2. **Local Model Training**:
Each device engages in training its own local model using locally available information, encompassing states, actions, and rewards.
- **States**:
To enable optimal decision-making, the state representation includes pertinent information tailored to the context. The initial value set incorporates cluster information, providing crucial insights into the network topology.
- **Actions**:
Devices are endowed with the ability to execute movements in four cardinal directions on the traffic map, namely left, right, bottom, and up. These actions facilitate dynamic navigation and adaptation to changing traffic conditions.
- **Rewards**:
Proper incentivization is essential for effective learning. Rewards are bestowed based on fluctuations in traffic volume: a positive reward is conferred upon traffic reduction, while an increase in traffic warrants a negative reward. Additionally, rewards are allocated for the efficient utilization of network service capability, promoting optimal resource management.
3. **Transmission of Local Model Parameters**:
Following local model training, devices transmit their respective local model parameters (W1,. . ., Wn) back to the gateway.
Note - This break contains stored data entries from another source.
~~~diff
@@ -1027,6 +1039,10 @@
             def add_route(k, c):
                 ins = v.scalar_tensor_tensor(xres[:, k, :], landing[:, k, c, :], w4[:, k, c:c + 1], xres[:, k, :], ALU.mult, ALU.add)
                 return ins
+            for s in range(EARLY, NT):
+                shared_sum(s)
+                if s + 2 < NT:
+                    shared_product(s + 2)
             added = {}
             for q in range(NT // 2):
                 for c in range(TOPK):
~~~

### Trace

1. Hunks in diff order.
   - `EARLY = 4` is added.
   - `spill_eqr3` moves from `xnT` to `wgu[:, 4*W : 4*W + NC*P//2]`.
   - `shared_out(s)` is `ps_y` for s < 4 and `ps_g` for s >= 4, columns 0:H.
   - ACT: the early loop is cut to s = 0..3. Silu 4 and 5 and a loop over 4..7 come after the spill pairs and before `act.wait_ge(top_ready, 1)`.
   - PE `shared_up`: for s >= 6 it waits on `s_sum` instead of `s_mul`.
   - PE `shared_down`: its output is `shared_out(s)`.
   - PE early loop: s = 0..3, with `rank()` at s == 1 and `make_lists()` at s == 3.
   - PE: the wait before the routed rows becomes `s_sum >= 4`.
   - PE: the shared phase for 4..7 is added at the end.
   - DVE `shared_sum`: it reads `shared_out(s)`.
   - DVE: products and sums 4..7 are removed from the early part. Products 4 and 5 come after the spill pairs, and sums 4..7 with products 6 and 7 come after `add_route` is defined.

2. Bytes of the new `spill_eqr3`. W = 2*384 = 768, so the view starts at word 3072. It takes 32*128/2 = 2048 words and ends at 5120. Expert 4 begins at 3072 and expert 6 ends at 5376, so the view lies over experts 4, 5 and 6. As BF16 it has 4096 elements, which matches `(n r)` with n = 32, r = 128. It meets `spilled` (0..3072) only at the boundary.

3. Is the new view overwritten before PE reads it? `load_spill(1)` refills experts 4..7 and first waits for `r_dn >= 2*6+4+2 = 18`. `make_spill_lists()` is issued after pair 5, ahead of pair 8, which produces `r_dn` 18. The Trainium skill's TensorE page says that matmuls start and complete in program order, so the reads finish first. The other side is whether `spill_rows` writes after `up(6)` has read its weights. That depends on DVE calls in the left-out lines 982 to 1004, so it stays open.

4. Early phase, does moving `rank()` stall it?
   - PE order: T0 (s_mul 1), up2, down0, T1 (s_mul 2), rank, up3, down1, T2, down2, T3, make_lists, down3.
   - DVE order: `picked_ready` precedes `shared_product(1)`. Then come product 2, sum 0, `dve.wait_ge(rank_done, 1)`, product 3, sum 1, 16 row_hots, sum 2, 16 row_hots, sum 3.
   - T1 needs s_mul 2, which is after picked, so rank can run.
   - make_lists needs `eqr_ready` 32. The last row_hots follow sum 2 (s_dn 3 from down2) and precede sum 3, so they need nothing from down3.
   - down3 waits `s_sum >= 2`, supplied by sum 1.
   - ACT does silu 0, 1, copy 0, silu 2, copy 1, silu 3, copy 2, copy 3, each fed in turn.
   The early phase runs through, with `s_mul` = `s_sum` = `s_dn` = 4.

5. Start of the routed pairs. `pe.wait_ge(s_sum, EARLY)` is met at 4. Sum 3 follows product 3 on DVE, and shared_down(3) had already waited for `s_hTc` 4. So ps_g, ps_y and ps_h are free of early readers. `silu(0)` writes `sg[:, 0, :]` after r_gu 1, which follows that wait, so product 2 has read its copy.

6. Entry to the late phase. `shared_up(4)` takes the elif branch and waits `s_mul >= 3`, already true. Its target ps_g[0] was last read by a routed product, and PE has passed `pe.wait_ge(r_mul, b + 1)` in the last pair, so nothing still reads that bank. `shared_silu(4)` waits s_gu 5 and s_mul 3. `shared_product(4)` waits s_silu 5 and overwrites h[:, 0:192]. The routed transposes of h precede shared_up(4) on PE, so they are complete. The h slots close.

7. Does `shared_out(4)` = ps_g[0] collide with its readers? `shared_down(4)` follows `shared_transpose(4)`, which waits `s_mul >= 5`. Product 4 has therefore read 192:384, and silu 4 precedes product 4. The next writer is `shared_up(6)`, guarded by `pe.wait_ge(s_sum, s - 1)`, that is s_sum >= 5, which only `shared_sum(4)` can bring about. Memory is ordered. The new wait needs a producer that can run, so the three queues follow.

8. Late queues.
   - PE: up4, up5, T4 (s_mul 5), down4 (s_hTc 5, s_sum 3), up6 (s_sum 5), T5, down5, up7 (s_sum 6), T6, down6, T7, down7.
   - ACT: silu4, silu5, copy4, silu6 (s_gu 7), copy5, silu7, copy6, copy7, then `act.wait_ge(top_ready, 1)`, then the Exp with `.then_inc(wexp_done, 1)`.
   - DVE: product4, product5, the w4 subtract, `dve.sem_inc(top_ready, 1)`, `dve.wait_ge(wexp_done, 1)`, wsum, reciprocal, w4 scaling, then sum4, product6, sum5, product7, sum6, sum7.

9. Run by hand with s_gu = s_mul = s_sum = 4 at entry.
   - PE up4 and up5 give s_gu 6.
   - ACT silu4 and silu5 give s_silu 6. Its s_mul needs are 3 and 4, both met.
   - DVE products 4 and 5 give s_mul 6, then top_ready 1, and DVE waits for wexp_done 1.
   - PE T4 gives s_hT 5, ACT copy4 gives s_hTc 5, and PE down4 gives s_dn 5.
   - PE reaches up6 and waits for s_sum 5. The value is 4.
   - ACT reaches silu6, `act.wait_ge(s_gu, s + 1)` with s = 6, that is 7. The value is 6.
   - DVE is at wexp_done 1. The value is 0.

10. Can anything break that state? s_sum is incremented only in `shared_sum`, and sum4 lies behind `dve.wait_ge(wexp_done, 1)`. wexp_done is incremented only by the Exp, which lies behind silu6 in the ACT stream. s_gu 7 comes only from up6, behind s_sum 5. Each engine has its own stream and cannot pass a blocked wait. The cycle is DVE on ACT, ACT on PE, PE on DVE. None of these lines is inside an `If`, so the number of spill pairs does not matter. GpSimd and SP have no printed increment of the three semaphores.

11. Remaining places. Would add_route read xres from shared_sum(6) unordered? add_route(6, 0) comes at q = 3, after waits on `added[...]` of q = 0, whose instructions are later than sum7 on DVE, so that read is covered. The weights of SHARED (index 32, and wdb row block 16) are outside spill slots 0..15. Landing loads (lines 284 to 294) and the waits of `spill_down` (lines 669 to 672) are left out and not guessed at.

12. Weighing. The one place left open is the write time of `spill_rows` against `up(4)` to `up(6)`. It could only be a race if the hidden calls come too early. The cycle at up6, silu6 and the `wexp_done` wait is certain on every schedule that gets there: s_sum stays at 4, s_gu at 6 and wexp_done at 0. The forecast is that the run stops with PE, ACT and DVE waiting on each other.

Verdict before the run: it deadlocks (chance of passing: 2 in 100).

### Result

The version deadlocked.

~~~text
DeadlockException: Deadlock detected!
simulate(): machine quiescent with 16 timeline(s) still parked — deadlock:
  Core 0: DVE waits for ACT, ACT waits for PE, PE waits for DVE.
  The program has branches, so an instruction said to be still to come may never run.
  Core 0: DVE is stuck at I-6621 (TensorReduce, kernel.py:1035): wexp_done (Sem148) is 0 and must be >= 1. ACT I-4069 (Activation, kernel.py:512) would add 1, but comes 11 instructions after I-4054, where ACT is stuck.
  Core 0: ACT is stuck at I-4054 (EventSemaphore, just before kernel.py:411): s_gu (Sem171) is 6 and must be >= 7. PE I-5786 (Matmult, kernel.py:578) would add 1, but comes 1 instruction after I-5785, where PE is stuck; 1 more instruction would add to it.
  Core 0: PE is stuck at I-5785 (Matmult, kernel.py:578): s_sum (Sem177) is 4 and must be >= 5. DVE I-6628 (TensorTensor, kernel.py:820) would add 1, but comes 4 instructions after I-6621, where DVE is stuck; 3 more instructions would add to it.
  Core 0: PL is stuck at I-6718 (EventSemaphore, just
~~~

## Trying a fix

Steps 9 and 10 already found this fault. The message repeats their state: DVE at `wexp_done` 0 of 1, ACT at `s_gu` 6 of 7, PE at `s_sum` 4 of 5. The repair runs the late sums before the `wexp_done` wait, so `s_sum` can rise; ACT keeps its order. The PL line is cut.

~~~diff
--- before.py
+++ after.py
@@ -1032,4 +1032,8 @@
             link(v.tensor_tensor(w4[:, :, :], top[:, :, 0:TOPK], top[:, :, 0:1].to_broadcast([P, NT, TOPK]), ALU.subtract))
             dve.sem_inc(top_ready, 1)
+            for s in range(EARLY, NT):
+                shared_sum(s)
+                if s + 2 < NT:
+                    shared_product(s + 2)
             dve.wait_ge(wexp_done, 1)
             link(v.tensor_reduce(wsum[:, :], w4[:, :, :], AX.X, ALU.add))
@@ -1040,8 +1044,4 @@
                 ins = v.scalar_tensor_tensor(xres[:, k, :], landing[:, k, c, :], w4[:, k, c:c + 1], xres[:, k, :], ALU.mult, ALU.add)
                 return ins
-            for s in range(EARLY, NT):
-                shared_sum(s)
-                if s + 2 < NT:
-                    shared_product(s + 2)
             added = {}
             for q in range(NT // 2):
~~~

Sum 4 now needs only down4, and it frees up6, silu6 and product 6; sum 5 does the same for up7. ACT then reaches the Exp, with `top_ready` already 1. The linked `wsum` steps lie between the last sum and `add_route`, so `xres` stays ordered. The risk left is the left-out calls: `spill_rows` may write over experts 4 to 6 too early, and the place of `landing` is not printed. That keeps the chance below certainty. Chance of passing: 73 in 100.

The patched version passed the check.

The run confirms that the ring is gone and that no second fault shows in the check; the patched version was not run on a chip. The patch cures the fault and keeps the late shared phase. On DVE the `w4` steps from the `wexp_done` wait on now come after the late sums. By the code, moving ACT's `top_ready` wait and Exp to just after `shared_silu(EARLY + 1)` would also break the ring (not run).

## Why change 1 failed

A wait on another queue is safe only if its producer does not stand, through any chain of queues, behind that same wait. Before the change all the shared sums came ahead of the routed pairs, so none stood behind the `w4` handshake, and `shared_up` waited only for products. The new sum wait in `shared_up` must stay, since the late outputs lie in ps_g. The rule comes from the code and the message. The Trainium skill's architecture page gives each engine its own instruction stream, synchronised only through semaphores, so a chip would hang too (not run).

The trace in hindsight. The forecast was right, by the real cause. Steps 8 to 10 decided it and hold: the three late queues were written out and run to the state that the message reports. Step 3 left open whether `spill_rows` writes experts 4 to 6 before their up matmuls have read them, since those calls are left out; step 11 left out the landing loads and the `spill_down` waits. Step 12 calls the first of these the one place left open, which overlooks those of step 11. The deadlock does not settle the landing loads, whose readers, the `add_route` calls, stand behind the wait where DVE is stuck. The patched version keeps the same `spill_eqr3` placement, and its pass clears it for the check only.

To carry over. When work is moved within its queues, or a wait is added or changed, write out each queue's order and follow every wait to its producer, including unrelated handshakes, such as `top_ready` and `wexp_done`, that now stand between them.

This exchange facilitates the aggregation of individual insights into a unified global model.
4. **Aggregation of Model Parameters**:
The gateway aggregates received local model parameters into the global model, consolidating diverse insights and refinements contributed by individual devices.
5. **Global Model Distribution**:
Subsequently, the parameters of the aggregated global model (WG) are disseminated to all devices once again. This iterative process continues until the global model reaches a satisfactory level of training, ensuring continual refinement and optimization of performance.
Through these coordinated steps, the FRL system harnesses the collective intelligence of distributed devices, enabling adaptive decision-making and optimization in dynamic environments. By iteratively refining the global model based on local insights, the system achieves enhanced performance and adaptability, ultimately driving efficiency and effectiveness in managing traffic congestion.